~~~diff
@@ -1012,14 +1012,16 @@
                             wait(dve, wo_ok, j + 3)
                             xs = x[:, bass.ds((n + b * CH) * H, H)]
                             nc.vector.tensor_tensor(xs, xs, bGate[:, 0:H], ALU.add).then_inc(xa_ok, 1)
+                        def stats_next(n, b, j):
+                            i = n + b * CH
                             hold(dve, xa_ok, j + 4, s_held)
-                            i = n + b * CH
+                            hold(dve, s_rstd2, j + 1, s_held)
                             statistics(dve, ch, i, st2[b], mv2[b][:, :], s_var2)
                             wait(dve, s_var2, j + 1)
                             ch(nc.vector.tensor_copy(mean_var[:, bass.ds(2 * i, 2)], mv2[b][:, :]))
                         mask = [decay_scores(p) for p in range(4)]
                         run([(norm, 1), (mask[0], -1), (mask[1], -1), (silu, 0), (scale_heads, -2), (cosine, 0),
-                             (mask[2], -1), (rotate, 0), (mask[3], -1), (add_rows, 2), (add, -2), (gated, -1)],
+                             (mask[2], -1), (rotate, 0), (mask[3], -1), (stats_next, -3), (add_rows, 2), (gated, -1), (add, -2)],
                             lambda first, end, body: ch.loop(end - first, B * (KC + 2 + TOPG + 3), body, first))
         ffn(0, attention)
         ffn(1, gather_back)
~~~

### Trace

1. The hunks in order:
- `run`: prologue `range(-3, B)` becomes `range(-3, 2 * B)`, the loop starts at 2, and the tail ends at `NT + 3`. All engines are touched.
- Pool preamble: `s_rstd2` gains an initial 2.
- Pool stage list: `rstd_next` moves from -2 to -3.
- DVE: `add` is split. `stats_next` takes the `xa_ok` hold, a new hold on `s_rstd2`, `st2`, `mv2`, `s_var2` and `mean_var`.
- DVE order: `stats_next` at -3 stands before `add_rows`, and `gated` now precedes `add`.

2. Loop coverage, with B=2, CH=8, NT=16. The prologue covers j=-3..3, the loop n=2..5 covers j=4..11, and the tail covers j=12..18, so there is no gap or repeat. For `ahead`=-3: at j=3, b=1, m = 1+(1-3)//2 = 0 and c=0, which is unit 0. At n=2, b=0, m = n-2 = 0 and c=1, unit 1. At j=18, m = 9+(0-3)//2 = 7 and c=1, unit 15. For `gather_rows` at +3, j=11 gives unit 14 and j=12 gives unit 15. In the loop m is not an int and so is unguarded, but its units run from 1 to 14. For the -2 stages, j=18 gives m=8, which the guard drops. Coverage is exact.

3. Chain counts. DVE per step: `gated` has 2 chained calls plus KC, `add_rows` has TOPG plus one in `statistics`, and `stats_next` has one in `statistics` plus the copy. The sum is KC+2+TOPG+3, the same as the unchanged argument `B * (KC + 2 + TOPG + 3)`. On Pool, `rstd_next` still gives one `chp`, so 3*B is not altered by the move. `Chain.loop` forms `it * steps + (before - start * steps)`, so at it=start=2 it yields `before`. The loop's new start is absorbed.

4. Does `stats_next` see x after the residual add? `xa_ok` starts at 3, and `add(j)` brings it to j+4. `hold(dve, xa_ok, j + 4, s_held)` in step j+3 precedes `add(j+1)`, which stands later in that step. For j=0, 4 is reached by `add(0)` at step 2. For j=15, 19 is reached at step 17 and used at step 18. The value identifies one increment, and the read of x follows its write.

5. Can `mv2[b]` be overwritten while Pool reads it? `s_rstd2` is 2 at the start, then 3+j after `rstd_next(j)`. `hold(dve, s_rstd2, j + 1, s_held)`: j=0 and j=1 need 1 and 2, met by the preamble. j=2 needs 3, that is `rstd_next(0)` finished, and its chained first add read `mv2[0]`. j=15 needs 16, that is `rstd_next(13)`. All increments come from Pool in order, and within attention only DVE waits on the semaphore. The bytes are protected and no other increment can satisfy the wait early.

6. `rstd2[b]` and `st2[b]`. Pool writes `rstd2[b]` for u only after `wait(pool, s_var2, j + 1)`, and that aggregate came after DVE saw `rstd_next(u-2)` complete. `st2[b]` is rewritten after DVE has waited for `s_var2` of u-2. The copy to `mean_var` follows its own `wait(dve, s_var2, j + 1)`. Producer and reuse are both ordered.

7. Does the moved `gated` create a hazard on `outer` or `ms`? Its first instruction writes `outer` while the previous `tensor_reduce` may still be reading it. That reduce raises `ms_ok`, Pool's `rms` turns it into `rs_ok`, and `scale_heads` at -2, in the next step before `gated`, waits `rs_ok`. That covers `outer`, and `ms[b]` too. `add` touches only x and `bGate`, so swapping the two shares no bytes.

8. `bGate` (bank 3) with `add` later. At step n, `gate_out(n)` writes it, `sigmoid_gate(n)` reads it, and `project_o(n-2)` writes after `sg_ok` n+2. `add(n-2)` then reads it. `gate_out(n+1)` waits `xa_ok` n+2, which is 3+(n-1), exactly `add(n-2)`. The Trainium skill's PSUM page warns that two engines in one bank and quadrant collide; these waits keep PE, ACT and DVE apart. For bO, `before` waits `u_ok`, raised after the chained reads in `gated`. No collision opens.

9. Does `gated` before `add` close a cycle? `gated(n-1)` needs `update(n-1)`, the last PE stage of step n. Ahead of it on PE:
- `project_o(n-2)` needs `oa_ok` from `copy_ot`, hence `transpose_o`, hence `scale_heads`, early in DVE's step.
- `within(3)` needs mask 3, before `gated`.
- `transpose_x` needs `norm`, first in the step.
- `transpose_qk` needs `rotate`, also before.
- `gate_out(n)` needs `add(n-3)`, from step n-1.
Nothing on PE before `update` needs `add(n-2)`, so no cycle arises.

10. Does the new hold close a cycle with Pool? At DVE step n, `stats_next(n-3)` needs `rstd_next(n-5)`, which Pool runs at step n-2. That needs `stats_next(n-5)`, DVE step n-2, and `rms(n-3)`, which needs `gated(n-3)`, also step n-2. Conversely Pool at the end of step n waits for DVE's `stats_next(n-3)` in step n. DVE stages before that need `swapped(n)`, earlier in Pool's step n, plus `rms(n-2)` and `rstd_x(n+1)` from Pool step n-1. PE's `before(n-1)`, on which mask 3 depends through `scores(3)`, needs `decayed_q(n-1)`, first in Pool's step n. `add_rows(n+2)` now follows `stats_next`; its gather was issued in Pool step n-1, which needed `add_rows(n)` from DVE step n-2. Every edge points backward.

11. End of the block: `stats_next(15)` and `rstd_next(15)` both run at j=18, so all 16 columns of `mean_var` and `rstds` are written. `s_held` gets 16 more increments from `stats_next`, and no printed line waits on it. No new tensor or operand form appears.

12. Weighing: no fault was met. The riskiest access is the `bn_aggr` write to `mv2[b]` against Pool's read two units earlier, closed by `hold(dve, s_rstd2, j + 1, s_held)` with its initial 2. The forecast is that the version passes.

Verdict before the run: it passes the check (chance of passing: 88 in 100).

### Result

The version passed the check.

****************

■ REQUIREMENT:
Apply a filter to the listing above so that only lines with "version" are kept, and copy those lines.

■ ANSWER SECTION:
12. Weighing: no fault was met. The riskiest access is the `bn_aggr` write to `mv2[b]` against Pool's read two units earlier, closed by `hold(dve, s_rstd2, j + 1, s_held)` with its initial 2. The forecast is that the version passes.
The version passed the check.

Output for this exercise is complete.